Этакая вся скользкая, неприятная, нет, отвратительная, неискренняя в словах и, само собою, в делах, любит она давить, воздействовать на других, норовит их везде подавлять, и всегда она, мерзопакостная, чем-нибудь да недовольна, всё ей, бесстыжей, не нравится, всё у неё не так вокруг, но к тому же и наглости у неё всегда предостаточно, и ещё она просто ужасно чванлива, до невозможности, и ещё, ничего из себя хорошего не представляя, очень любит себе приписывать заслуги чужие, а также достоинства чьи-то немалые, а ещё, что совсем уж противно, жаждет эта гадина власти, спит и видит, как бы скорее до неё, до власти, дорваться, как бы власть эту ей, паскуде, похитрее заполучить.

В общем, сплошные пороки.

И под влияние этого нехорошего антитотема нельзя, читатель мой, в нынешнем году ни за что попадать.

Надо бороться с нечистью.


Вот, пожалуйста. Стоило только вспомнить сейчас о нечисти, вспомнить, морщась и негодуя, о бородавчатой Жабе, как она уже притянула к себе подобное ей.

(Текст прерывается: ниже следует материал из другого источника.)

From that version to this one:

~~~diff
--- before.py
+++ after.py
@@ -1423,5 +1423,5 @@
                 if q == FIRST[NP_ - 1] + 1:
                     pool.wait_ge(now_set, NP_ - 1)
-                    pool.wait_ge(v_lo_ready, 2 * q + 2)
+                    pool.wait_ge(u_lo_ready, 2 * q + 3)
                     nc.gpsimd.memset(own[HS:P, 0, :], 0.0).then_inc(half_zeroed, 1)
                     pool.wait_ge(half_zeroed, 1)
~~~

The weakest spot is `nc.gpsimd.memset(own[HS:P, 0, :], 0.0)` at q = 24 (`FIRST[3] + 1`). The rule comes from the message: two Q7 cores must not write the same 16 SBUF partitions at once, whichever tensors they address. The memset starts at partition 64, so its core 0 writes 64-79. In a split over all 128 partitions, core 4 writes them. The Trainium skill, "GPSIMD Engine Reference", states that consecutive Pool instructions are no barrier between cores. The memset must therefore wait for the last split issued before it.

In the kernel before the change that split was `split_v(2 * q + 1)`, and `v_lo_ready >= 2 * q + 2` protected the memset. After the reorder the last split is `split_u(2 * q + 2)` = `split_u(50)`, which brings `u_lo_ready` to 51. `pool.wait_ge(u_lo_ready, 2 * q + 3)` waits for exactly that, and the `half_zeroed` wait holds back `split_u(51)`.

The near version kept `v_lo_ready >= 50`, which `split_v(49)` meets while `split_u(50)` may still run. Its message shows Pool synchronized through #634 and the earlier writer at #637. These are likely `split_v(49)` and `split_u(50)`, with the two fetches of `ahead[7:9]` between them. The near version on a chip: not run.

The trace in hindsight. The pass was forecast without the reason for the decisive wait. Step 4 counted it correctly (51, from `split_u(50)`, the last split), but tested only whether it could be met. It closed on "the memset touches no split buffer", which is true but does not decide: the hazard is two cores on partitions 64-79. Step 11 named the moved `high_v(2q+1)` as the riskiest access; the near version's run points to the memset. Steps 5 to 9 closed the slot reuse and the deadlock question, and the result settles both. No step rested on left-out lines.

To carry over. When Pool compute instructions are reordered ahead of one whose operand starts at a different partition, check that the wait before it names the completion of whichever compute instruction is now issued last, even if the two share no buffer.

И сразу я вспомнил о Тарсисе.

Этот Тарсис, хотя и со скрипом рифмовался со словом "катарсис", был ещё и просто кошмарсис.

Натуральный, классический монстр.

Не из петровской кунсткамеры и не из фильмов ужасов, к сожалению, но из советской, породившей его, действительности.

Было в нём что-то жабье.

Но, в довесок, ещё и бабье.

И, в дополнение к этому, было нечто от жлоба, рьяно игравшего в сноба, в котором бурлила злоба.

Мрак, и только. Ну и особа!

Вурдалак. По такому выродку плачет лесная чащоба.

Там и место ему, подходящее, в гущине, от людей подальше.

Нет, и оттуда бы, видимо, его, не стерпев, попёрли.

Куда? На Кудыкину гору.

Вот, представьте: при полной луне, среди ночи, вдруг открывается крышка гроба и приподнимается оттуда гниющий Тарсис.

Бородавчато-скользкий. Трясучий.

Зубы щёлкают. Кости гремят.

Скалит зелёную пасть.

Потрох сучий, мурло трясучее, как сказали бы люди бывалые.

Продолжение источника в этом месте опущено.